Пушкин противопоставляет общераспространенному осуждению казни короля (после нее, по словам Жермен де Сталь, революция казалась «проклятой») прославление «обновленного народа». Не случайно именно с этими тремя строфами (4-5-6) были связаны цензурные мытарства стихотворения.

Осознание двойственности предназначения Наполеона, характерное для дальнейшего развития пушкинского романтического мифа, пронизывает все стихотворение:

И обновленного народа
Ты буйность юную смирил,
Новорожденная свобода
Вдруг, онемев, лишилась сил.

(II, 212)

Эта мысль в дальнейшем найдет под пером Пушкина блистательную афористическую формулу: «Мятежной вольности наследник и убийца». Оксюморонная оценка Пушкина близка размышлениям об императоре Стендаля в его Воспоминаниях о Наполеоне: «В 1797 году его еще можно было любить страстно и беззаветно: он еще не похитил у своей страны свободу» (11, 244).

Отраженная в Наполеоне сложная концепция истории, двойной облик революции, несущей одновременно свободу и тиранию, противоречивость Наполеона («двуликий Янус»), находит завершение в мысли о важности опыта, полученного Европой и Россией:

И миру вечную свободу
Из мрака ссылки завещал.

(II, 213)

Эти строки можно было прочитывать в те времена не только в переносном, но и буквальном смысле: Наполеон в своих последних посланиях со Св. Елены призывал человечество к защите свободы.
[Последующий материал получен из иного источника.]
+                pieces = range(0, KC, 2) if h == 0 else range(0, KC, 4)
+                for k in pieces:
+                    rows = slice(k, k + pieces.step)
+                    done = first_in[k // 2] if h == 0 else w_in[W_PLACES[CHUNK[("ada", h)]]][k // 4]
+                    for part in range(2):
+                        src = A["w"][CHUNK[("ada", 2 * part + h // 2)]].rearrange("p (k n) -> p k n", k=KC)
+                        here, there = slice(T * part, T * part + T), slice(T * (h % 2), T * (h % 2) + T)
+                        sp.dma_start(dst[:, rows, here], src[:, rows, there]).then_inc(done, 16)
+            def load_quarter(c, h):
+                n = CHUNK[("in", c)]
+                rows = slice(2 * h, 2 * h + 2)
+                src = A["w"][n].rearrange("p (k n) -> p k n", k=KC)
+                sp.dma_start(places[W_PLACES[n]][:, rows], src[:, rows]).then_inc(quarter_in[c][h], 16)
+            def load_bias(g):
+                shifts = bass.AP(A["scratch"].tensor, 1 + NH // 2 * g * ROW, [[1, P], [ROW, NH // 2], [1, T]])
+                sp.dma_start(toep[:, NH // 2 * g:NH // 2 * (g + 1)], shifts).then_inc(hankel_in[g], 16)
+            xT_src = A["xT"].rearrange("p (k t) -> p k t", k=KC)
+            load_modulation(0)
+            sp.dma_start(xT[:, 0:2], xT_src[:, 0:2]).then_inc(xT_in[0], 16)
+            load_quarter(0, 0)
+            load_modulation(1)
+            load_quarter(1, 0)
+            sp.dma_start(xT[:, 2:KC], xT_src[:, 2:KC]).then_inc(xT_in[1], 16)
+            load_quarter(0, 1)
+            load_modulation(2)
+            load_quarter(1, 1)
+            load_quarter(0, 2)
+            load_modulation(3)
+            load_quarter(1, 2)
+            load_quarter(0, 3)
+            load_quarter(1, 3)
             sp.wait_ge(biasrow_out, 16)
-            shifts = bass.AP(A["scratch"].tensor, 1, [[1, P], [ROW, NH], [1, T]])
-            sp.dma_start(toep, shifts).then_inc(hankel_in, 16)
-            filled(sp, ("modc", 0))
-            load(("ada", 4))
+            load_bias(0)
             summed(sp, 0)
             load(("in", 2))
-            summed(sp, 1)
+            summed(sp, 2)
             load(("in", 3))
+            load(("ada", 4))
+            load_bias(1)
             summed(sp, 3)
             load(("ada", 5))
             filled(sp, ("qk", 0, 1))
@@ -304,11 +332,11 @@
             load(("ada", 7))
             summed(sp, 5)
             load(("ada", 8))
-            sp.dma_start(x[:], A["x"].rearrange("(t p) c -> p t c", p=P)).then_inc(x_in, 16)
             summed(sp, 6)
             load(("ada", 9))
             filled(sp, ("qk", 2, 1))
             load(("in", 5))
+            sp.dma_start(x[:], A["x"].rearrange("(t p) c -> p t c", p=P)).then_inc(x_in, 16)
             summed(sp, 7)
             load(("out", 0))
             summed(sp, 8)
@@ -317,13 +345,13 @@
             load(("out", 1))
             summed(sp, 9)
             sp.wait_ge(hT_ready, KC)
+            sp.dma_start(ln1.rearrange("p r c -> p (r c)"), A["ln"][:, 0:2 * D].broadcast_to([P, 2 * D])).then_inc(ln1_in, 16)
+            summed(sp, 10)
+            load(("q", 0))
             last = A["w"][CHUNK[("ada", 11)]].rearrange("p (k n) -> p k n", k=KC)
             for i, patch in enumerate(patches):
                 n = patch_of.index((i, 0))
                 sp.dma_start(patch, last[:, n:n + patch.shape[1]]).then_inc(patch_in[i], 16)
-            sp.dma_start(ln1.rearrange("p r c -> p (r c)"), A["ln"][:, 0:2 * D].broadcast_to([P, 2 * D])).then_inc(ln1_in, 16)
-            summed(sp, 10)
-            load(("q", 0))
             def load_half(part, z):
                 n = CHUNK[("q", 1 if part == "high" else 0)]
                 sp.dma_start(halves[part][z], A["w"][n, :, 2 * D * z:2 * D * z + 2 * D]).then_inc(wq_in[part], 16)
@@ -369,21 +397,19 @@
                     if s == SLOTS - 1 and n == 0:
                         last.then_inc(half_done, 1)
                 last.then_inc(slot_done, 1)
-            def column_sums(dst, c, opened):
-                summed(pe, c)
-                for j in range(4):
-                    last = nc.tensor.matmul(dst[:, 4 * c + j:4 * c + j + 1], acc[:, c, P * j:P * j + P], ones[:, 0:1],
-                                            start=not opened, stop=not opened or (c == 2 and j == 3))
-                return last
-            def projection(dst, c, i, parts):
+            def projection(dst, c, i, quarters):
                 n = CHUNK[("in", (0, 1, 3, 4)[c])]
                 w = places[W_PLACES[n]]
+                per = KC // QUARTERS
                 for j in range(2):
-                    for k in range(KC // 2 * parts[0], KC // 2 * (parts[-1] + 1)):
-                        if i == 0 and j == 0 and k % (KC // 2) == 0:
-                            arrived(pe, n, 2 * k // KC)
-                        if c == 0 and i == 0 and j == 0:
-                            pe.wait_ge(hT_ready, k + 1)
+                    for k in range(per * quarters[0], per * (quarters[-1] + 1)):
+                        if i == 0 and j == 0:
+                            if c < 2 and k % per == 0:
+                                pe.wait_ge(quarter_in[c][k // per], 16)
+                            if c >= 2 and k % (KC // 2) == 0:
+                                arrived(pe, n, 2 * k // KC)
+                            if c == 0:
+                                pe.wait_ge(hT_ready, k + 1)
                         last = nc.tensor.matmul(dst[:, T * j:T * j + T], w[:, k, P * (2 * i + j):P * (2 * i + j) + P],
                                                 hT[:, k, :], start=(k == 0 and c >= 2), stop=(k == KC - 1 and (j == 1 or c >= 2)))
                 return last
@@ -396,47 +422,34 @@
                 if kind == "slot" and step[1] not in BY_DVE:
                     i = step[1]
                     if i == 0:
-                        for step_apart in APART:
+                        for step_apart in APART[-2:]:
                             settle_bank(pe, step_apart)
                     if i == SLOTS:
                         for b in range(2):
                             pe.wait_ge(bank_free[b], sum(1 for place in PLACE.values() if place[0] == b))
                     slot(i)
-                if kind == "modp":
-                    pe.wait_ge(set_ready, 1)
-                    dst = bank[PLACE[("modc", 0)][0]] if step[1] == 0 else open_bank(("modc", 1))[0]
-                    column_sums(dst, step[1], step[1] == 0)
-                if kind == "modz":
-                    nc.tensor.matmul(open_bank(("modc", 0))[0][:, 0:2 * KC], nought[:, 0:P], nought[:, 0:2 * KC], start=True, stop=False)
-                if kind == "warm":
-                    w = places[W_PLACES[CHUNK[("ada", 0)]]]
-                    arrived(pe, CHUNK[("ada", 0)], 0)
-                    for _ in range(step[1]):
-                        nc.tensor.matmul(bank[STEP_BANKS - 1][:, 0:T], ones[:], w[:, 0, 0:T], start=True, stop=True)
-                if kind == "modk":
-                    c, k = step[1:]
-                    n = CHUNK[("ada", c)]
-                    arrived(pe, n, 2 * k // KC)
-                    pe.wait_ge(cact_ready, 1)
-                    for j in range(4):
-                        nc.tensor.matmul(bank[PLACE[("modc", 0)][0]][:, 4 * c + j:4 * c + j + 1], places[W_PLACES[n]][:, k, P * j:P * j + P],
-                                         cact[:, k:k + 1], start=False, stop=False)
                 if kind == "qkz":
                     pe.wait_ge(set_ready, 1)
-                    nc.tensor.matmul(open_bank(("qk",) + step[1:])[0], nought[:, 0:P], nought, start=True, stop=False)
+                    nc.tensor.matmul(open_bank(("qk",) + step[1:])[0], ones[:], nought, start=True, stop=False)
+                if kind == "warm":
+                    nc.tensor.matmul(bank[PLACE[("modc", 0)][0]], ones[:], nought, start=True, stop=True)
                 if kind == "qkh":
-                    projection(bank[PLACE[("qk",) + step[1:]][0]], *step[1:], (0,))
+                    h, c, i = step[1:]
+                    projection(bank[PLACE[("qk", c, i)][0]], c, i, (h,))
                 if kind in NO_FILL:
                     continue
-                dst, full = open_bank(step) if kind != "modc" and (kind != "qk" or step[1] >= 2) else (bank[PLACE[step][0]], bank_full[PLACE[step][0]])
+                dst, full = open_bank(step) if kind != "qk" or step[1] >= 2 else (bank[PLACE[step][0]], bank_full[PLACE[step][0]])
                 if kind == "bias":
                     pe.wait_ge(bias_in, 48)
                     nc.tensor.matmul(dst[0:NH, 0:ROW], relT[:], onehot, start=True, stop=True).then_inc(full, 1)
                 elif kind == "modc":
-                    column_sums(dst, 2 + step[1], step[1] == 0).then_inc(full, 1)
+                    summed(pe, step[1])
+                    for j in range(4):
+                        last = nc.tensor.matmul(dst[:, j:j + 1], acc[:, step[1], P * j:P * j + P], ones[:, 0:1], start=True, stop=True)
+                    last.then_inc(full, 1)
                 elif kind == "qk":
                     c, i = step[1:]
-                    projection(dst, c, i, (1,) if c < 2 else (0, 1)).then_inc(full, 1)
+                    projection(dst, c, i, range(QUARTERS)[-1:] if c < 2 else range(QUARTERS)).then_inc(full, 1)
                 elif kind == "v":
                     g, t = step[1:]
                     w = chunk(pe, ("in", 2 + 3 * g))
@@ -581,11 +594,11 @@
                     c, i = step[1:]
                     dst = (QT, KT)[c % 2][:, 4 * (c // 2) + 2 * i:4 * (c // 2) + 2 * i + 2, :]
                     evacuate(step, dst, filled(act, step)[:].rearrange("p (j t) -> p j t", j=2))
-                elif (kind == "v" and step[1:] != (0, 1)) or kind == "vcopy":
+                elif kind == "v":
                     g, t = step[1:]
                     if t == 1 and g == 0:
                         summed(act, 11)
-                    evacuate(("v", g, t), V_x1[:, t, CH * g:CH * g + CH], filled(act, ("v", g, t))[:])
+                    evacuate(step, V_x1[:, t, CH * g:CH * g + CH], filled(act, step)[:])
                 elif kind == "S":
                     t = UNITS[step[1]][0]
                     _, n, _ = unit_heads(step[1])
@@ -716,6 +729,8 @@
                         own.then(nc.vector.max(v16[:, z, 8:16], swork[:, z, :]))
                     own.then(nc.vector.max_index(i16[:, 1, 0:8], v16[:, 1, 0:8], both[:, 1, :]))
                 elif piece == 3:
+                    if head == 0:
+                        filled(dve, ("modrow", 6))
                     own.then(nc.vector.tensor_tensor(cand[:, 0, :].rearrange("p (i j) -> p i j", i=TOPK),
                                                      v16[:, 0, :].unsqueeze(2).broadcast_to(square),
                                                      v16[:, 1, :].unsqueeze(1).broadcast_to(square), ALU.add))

В тесной связи с признанием ценности урока, преподанного этой поразительной судьбой, звучит и мысль о новом отношении к памяти Наполеона:

Да будет омрачен позором
Тот малодушный, кто в сей день
Безумным возмутит укором
Его развенчанную тень.

(II, 213)

Призыву к великодушию по отношению к поверженному врагу Пушкин останется верен даже в самых «антигалльских» стихах (Бородинская годовщина, Клеветникам России, Рефутация г-на Беранжера), когда речь будет заходить о 1812 г. Какие бы эмоции не владели поэтом, Наполеон упоминается очень скупо и сдержанно.

С момента создания Наполеона на первое место в пушкинском романтическом мифе выдвигается проблема «Наполеон и судьба». Ощущение таинственного предназначения императора, самой судьбы, стоящей за Наполеоном, чудесного жребия, скрытого от смертных, было свойственно многим писателям эпохи (Гете, Гюго, Гейне; Пушкин и Стендаль среди них). Наиболее сильно это впечатление выразил Гете: «...каждый чувствует, что за ним стоит нечто такое, чего невозможно понять»170.

Пушкин также загипнотизирован этой поразительной судьбой. Он ищет ответ на вопросы о предназначении Наполеона, соотношении в его судьбе случайности и предопределенности, и его философский взгляд на историю облекается в форму романтического мифа:

Зачем ты послан был и кто тебя послал?
Чего, добра иль зла ты верный был служитель?
Зачем потух? Зачем блистал?
Земли чудесный посетитель.

(III, 314)

Образ Наполеона романтически гиперболизирован и окружен сиянием тайны. Он как бы с другой планеты, не важно — из ада или из рая. Он — пришелец из другого мира, «таинственный посетитель», чье появление связано с представлением о чем-то неземном, космическом и вместе с тем прекрасном и таинственном. Примечательно, что Пушкин использует романтический словарь Жуковского; сравнение со звездой («Зачем потух? Зачем блистал?») вызывает ассоциацию с загадочной неземной красотой.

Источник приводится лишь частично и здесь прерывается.